(Stored data entries)
___
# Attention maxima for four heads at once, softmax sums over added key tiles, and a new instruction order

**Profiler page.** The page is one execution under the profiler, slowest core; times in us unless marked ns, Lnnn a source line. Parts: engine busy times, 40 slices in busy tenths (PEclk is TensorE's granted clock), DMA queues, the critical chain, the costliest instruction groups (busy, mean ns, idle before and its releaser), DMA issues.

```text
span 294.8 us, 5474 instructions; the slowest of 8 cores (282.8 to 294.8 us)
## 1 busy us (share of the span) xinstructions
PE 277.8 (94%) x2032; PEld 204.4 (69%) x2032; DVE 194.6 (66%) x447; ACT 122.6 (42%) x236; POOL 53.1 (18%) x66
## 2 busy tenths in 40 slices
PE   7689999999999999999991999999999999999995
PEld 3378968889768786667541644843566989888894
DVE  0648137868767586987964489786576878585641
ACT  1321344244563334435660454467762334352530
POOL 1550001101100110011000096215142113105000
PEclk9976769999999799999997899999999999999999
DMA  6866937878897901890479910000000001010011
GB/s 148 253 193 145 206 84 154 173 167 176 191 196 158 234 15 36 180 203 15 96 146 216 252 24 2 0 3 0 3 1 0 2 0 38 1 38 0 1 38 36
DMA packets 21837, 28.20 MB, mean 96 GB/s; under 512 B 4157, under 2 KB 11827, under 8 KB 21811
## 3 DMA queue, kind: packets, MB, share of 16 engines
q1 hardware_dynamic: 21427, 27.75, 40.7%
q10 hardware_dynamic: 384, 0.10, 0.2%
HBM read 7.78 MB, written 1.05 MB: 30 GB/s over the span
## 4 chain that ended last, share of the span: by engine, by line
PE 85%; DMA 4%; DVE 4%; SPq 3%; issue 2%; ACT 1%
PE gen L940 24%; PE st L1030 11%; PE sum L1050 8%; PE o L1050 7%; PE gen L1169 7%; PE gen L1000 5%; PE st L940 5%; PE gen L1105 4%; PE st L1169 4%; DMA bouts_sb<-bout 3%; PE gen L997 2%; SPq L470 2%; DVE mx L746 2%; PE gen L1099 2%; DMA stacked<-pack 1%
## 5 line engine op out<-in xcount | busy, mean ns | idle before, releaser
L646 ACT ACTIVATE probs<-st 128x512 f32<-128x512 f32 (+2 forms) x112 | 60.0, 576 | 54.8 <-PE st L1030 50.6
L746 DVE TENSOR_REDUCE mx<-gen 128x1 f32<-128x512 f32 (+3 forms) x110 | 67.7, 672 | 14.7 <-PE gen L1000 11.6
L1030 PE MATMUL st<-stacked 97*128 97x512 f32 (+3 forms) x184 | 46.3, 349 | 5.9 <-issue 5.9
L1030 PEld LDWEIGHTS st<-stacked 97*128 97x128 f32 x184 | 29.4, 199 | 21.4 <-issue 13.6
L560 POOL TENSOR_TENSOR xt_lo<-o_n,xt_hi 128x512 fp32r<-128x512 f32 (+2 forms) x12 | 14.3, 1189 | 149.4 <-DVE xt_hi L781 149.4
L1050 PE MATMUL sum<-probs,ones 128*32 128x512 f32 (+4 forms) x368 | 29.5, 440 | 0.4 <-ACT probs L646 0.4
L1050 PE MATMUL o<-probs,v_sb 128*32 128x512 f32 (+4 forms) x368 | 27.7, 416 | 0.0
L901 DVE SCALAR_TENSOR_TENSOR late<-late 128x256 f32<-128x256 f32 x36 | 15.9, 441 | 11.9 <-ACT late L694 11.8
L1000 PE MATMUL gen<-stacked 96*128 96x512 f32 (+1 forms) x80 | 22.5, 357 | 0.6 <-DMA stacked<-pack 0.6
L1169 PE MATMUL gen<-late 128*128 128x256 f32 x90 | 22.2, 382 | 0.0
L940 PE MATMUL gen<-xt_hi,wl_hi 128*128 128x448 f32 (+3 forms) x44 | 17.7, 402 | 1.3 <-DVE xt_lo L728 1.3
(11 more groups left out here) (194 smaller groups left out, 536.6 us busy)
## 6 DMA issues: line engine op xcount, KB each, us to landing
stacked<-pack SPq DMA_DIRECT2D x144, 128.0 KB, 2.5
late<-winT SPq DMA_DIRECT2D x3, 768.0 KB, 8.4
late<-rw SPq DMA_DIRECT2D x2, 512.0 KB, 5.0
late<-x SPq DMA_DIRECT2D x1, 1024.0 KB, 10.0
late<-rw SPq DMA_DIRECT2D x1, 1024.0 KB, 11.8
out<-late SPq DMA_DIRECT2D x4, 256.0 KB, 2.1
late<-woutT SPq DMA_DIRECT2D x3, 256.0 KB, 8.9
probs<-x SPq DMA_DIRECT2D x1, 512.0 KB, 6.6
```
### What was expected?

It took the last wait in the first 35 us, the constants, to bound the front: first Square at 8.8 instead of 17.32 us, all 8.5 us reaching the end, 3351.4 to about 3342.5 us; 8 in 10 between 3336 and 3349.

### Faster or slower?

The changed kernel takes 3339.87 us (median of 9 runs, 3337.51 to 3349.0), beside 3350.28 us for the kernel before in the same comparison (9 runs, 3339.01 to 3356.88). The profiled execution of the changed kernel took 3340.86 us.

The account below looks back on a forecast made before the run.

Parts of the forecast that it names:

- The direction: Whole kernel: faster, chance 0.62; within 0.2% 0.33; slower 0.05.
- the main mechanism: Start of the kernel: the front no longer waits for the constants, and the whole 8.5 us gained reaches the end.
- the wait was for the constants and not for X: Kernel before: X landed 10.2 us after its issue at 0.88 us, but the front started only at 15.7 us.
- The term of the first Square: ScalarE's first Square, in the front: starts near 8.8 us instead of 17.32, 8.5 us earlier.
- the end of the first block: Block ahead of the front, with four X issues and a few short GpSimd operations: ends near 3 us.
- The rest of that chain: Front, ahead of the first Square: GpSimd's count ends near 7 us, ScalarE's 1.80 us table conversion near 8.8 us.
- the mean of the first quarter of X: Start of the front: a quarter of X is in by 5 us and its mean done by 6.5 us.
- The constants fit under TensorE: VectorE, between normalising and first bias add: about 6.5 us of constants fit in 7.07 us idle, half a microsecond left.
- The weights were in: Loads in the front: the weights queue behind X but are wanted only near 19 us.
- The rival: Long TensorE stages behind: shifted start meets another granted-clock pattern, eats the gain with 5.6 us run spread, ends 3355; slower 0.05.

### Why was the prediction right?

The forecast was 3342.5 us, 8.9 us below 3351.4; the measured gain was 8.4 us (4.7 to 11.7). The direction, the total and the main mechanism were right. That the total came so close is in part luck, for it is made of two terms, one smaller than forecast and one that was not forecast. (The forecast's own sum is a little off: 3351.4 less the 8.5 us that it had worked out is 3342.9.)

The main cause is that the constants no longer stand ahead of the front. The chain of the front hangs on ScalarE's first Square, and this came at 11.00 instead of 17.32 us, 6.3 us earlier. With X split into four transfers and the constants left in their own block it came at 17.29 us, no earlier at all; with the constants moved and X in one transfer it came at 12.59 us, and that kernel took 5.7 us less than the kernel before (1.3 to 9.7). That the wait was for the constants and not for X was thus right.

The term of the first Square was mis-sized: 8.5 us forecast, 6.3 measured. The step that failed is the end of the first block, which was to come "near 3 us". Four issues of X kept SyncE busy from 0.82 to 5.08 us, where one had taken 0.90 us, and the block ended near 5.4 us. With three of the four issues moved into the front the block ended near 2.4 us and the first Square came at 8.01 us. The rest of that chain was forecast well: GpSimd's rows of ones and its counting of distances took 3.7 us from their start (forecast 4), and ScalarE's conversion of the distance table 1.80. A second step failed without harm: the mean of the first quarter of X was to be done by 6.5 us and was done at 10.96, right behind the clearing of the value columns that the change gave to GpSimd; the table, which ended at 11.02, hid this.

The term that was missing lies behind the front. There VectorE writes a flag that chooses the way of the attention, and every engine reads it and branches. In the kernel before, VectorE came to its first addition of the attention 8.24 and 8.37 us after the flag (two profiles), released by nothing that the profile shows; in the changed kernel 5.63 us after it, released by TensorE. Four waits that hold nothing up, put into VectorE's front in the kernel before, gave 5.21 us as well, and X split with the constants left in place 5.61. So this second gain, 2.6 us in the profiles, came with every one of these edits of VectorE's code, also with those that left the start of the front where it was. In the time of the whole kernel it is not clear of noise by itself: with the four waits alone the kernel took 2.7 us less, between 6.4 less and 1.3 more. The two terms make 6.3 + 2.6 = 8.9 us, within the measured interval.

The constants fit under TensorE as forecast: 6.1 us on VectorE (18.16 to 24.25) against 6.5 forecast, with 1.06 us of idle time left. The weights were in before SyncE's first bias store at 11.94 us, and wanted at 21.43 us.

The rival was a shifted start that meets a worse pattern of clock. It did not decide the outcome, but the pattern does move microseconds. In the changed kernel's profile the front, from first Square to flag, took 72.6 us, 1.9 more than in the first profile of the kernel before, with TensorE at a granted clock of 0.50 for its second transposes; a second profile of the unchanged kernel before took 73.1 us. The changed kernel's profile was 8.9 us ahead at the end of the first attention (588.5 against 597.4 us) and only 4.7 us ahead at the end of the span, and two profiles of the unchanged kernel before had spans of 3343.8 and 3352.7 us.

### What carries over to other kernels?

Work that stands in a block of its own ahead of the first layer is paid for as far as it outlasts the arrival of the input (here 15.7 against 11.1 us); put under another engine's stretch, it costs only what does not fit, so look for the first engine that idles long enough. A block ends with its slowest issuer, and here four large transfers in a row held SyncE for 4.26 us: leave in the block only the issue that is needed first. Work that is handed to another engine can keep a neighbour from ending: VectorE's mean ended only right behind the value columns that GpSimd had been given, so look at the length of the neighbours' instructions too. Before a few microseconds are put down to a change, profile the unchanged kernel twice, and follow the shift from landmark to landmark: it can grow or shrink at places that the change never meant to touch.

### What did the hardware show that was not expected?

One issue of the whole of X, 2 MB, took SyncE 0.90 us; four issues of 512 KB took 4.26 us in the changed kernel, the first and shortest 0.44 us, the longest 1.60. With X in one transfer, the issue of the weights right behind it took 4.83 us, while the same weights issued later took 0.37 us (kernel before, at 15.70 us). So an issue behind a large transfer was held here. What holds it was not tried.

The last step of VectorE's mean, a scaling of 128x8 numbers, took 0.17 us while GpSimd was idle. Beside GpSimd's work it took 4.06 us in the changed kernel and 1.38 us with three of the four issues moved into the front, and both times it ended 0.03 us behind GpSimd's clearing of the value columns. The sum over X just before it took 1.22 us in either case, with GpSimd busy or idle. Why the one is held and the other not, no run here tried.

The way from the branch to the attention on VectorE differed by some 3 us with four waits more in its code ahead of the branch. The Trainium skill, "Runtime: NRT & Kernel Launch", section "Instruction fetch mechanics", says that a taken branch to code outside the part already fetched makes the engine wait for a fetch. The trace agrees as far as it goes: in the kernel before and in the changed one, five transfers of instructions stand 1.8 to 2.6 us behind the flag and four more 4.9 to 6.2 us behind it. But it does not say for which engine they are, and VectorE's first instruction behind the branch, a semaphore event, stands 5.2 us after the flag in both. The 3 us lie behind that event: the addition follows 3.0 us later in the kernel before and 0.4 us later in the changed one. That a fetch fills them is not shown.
___
Try it. Among the lines above, find those carrying the word "expected" and copy them out.

Result for this exercise.
### What was expected?
### What did the hardware show that was not expected?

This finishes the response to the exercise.